<<<<

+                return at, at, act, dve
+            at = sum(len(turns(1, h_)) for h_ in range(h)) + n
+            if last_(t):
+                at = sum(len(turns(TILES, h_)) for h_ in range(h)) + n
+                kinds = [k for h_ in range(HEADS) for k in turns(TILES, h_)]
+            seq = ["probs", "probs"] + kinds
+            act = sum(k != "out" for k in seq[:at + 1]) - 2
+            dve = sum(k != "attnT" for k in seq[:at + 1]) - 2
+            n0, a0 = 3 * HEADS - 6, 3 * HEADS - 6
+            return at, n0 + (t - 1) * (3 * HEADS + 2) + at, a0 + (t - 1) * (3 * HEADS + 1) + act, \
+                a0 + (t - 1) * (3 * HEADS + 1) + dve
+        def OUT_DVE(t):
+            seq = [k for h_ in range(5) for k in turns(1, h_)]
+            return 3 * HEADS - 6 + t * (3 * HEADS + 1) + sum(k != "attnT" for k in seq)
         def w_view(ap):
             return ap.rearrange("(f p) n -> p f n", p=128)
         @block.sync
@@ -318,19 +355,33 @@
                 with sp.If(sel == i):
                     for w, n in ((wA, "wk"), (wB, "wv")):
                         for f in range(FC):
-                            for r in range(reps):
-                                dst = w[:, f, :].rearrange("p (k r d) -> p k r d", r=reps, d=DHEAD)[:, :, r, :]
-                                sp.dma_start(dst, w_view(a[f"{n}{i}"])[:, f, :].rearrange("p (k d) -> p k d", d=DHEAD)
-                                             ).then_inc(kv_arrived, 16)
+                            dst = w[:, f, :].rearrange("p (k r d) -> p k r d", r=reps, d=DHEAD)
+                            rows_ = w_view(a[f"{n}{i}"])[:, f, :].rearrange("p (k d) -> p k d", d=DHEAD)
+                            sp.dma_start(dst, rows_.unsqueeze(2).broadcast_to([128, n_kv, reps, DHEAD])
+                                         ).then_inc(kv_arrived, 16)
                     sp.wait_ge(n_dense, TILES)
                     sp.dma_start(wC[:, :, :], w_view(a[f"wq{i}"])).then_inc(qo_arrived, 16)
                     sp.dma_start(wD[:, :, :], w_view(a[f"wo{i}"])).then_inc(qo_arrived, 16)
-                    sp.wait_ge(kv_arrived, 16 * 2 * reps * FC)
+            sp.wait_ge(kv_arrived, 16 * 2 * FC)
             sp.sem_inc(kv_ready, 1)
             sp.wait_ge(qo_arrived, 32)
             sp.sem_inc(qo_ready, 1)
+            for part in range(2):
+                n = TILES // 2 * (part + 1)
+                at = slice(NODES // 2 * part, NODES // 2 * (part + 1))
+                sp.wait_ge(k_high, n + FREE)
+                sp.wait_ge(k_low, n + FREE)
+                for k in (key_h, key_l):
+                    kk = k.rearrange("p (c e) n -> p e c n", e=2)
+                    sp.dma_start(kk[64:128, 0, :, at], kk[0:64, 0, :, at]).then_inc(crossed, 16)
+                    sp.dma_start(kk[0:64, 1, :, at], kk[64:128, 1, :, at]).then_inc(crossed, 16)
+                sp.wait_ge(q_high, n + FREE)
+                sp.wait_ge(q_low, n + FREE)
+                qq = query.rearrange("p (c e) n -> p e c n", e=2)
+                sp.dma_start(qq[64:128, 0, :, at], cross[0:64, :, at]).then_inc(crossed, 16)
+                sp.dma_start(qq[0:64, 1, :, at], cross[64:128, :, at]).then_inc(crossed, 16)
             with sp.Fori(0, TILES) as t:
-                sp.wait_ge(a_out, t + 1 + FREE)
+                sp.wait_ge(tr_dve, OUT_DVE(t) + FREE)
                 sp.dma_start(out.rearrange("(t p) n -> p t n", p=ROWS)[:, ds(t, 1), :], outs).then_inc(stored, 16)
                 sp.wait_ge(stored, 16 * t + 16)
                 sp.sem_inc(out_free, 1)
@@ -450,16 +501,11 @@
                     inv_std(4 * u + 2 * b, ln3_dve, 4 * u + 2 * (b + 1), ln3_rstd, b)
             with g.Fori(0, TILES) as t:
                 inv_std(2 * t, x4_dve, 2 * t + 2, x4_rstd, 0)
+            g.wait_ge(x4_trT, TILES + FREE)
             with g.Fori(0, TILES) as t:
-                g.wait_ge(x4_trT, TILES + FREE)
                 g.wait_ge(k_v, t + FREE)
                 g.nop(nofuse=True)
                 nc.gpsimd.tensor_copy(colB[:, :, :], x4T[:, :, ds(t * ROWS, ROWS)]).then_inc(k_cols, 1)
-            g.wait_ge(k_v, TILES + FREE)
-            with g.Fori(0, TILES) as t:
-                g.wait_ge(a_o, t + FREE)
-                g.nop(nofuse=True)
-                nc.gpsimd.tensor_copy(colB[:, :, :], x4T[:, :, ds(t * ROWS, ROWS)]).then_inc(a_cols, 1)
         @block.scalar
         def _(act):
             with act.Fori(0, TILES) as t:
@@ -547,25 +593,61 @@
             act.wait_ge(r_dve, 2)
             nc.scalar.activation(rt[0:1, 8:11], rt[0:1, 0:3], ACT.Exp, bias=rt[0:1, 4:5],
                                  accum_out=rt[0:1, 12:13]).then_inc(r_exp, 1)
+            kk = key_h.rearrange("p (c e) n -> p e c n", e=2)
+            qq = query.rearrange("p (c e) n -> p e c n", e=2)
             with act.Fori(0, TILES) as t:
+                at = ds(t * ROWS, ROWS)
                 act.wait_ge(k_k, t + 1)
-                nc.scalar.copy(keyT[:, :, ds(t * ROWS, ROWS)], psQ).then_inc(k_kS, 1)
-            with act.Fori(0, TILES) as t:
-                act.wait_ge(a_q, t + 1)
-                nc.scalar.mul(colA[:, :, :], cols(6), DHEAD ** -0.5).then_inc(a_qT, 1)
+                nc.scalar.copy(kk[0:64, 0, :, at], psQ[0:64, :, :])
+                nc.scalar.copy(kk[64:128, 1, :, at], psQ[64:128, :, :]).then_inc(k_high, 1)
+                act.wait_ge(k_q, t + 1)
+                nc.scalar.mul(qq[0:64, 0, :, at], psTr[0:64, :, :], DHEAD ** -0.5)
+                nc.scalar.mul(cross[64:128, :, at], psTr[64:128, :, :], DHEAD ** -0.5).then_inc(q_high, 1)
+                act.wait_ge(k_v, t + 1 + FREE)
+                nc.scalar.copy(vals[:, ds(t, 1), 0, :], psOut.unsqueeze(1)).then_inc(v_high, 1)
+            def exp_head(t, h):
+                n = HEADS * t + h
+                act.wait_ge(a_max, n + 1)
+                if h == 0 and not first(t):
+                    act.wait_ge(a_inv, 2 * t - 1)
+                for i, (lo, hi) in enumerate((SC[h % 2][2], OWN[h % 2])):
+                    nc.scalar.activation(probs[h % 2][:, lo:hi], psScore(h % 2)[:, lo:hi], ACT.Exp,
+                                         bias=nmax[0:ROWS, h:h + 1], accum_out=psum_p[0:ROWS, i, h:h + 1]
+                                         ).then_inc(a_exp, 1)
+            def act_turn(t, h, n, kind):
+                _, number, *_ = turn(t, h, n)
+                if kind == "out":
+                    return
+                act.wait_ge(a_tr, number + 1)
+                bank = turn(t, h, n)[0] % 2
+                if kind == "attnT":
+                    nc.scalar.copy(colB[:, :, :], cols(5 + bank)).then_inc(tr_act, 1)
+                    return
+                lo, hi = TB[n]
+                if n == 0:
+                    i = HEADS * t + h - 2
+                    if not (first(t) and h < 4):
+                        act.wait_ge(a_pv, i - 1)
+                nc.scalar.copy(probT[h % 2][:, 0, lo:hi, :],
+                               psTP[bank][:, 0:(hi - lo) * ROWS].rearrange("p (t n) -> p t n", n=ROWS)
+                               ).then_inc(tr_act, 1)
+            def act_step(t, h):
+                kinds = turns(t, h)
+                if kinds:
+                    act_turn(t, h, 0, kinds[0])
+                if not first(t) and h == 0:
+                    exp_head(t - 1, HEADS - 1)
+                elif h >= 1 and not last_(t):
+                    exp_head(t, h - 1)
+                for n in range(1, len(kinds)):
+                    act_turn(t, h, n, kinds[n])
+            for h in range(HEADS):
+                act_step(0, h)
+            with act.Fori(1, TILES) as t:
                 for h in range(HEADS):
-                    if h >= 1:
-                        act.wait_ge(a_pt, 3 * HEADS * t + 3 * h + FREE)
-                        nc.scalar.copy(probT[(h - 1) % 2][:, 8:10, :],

>>>>

• **Work instruction**
When you answer, output each line of the data exactly as given, from its first line up to and including the one with "act = sum(k".

• **Output for this exercise**
+                return at, at, act, dve
+            at = sum(len(turns(1, h_)) for h_ in range(h)) + n
+            if last_(t):
+                at = sum(len(turns(TILES, h_)) for h_ in range(h)) + n
+                kinds = [k for h_ in range(HEADS) for k in turns(TILES, h_)]
+            seq = ["probs", "probs"] + kinds
+            act = sum(k != "out" for k in seq[:at + 1]) - 2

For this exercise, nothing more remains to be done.